__EXERCISE BRIEF__
Scan the data below and work out how many of its lines contain the word "LDWEIGHTS". Give only that number.

__DATASET ENTRIES__
Segment Open
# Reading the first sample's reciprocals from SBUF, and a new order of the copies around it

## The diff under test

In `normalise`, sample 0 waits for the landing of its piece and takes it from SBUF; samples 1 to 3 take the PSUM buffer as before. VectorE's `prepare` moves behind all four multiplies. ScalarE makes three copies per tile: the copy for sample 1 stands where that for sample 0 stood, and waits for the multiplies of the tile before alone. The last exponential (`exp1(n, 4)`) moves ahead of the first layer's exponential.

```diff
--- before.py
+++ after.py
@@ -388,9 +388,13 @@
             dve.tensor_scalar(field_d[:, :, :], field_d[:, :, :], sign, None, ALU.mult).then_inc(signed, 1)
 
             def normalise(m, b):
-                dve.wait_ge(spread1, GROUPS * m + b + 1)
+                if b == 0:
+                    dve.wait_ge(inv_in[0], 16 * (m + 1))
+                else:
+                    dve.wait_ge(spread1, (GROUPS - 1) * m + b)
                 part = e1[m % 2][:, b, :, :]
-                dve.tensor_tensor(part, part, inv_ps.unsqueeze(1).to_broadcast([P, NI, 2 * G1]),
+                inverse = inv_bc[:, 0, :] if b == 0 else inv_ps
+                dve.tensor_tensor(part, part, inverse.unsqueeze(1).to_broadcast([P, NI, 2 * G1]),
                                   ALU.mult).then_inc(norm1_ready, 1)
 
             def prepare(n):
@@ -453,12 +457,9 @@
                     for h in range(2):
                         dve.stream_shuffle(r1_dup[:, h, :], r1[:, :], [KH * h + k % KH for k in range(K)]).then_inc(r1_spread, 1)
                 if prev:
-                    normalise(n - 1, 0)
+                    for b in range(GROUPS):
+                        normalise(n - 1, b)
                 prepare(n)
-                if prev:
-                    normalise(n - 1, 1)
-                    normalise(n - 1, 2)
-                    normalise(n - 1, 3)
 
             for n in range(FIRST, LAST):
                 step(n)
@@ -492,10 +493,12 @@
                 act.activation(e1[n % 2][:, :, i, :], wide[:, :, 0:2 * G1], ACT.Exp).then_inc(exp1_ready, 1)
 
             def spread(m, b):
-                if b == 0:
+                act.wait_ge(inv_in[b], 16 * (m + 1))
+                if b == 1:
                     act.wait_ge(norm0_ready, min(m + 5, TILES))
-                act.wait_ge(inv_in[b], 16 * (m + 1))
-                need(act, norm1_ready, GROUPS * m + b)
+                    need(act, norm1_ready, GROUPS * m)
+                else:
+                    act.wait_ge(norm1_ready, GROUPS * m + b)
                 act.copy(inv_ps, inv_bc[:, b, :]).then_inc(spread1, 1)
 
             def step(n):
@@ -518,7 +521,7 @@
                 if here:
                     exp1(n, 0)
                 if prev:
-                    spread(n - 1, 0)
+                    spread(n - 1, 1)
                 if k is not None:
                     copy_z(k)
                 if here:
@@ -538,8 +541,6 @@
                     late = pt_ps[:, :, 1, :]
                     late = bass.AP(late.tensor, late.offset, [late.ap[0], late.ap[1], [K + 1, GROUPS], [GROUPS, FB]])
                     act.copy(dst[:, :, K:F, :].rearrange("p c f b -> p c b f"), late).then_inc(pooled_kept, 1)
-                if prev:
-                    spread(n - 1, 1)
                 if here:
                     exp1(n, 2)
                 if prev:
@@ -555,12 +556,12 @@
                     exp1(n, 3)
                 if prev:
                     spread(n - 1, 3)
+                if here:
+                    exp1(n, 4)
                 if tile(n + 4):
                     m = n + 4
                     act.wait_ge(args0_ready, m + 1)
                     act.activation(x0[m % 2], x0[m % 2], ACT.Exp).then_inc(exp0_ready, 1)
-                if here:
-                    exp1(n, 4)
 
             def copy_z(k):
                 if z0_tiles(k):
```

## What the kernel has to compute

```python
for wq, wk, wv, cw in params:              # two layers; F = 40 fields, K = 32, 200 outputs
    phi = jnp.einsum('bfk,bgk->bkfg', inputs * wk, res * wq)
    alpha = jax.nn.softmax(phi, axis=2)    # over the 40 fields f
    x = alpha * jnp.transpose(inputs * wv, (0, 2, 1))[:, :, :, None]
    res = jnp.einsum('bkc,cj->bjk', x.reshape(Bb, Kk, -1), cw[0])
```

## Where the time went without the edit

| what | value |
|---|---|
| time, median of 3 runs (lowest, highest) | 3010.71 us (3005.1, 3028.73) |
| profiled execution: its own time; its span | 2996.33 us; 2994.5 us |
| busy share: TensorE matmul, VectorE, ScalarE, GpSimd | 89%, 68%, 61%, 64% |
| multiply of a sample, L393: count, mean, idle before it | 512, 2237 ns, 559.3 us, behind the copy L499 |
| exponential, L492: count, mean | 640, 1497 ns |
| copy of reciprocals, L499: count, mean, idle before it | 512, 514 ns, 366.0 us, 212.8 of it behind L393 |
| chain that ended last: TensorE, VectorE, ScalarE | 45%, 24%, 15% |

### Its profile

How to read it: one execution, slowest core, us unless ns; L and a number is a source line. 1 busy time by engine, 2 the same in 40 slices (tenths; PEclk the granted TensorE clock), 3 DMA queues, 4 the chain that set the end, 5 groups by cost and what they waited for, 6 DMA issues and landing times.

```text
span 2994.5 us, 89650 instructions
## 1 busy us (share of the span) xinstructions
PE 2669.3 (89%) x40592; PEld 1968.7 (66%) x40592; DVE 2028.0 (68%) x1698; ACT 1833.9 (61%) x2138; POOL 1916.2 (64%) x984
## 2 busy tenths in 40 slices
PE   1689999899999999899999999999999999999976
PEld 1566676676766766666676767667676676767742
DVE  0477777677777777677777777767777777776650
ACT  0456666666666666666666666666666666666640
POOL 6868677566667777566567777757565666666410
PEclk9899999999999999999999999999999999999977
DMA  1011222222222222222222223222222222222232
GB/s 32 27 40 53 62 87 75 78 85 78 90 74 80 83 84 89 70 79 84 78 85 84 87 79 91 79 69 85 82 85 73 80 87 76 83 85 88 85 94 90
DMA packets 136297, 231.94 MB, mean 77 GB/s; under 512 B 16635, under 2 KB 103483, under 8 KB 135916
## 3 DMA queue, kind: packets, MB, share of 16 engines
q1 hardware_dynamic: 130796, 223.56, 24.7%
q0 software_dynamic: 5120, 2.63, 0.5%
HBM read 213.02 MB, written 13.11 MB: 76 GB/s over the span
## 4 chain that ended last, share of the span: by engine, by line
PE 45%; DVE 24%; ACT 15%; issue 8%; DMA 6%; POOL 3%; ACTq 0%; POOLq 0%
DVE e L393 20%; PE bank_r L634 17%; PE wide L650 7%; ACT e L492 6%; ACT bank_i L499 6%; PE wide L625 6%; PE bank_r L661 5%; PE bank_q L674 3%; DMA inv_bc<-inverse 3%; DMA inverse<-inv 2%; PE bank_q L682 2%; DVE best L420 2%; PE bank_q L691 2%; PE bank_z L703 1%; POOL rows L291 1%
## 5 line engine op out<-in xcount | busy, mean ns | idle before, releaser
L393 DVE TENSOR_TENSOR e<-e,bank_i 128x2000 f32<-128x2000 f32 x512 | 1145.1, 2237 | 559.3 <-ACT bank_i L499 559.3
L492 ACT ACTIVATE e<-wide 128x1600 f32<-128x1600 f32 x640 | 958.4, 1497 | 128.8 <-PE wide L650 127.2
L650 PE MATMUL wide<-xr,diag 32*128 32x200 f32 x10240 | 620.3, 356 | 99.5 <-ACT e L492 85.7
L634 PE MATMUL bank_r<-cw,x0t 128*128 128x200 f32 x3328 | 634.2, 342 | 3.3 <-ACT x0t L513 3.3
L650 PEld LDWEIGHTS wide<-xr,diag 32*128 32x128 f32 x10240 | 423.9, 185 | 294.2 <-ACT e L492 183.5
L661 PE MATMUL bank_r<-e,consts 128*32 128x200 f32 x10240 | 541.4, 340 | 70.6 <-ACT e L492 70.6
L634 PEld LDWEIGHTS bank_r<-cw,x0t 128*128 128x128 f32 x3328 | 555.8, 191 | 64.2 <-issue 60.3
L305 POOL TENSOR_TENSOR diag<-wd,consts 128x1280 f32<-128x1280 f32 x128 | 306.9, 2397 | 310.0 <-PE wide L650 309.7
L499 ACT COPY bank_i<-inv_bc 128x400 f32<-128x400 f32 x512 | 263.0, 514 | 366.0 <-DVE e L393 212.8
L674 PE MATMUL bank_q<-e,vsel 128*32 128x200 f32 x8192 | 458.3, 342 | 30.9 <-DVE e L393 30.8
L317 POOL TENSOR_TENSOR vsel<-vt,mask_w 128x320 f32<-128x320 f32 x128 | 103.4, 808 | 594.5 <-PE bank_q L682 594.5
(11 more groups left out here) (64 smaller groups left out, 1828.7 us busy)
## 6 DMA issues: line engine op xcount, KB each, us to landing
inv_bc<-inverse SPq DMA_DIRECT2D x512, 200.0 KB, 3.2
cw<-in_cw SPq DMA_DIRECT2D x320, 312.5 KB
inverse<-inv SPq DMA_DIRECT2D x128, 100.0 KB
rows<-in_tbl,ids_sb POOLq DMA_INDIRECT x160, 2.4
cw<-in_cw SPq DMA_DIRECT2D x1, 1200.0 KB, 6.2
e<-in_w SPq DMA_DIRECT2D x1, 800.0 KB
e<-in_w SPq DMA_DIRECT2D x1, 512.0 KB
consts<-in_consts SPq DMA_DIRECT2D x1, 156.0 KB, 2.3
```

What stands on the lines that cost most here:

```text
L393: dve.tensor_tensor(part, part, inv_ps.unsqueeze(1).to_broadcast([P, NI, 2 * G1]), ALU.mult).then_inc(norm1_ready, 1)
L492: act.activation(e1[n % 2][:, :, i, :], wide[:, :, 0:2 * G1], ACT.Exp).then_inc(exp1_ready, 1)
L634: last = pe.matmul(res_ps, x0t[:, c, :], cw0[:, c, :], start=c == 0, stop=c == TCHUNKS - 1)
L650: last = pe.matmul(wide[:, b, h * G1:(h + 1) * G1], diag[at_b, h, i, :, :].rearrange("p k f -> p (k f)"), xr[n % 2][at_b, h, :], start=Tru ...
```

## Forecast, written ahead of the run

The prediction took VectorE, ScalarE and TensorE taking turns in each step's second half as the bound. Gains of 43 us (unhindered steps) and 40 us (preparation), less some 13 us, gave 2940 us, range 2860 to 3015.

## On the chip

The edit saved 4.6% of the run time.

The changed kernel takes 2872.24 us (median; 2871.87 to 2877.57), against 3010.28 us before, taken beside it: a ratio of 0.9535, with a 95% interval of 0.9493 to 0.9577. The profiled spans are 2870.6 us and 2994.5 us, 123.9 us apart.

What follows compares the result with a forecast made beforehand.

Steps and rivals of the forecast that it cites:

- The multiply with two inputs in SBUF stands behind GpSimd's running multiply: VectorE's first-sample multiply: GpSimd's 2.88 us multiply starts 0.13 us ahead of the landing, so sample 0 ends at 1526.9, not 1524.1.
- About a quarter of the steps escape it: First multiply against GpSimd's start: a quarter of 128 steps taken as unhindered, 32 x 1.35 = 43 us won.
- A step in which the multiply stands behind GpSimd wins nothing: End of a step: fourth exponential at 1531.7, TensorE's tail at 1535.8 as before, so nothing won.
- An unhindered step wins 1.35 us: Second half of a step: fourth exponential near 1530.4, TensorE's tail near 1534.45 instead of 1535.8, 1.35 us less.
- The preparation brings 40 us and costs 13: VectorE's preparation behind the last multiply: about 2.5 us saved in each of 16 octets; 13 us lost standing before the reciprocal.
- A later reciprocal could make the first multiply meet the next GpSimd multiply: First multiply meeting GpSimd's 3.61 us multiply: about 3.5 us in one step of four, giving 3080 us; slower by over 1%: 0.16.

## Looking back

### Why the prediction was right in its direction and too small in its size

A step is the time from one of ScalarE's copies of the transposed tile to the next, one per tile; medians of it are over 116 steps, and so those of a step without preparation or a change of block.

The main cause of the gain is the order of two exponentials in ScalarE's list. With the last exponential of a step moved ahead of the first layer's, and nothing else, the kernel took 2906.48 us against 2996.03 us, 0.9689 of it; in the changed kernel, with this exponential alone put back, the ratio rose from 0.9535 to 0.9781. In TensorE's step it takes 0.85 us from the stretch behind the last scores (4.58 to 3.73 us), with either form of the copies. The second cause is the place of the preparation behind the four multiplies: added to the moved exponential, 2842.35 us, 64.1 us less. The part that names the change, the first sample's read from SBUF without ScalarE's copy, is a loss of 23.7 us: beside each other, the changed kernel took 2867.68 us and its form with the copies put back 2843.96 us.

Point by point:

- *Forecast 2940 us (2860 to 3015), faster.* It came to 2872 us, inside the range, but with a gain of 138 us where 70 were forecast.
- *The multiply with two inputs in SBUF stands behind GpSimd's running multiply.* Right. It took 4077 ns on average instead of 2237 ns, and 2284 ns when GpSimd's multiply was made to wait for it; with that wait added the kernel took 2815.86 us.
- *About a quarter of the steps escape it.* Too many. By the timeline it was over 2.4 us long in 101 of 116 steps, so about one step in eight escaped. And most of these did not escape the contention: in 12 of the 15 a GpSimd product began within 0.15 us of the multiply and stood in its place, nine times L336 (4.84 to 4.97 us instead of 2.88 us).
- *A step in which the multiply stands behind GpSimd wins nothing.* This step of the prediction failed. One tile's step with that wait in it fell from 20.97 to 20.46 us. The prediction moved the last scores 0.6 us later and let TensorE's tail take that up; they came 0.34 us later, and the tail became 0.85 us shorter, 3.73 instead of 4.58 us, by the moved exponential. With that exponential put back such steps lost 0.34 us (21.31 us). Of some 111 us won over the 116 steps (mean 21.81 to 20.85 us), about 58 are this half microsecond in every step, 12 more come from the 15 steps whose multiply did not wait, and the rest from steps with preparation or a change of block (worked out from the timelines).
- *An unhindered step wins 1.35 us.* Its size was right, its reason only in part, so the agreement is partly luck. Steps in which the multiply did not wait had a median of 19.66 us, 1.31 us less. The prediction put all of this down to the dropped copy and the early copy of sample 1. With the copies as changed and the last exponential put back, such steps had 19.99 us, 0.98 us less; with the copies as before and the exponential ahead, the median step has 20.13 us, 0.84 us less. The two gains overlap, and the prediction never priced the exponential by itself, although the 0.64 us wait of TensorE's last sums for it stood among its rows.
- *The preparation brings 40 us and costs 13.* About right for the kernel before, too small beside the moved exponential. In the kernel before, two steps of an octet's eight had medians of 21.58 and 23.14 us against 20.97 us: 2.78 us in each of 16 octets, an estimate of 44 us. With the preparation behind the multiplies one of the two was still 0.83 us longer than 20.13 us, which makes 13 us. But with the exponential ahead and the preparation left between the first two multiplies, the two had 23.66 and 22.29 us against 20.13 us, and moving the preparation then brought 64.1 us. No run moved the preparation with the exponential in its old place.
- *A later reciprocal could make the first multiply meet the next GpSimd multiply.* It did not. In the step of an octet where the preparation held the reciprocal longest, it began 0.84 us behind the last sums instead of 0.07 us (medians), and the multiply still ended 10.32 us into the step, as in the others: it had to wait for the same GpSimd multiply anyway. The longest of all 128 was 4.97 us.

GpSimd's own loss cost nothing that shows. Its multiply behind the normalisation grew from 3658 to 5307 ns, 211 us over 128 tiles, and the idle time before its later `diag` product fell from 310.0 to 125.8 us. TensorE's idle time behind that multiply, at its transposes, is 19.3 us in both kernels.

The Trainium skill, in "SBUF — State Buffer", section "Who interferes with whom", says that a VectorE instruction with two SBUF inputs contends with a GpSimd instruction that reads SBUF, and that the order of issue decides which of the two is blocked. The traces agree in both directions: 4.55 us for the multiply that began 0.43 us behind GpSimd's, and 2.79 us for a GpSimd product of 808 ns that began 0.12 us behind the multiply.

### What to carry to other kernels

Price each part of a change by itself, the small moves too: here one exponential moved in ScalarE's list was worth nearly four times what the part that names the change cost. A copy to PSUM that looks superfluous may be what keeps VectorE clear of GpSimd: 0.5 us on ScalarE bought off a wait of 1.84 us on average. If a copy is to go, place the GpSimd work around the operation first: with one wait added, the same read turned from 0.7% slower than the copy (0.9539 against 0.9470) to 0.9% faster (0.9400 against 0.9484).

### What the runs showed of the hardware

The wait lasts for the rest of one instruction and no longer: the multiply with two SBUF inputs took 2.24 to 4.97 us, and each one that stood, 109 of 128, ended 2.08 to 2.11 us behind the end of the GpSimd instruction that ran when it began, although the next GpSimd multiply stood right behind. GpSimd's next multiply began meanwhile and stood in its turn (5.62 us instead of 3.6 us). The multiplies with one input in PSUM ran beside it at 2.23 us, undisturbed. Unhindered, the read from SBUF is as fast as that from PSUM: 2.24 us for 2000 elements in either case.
Segment Closed
__OUTPUT OF THE TASK__
2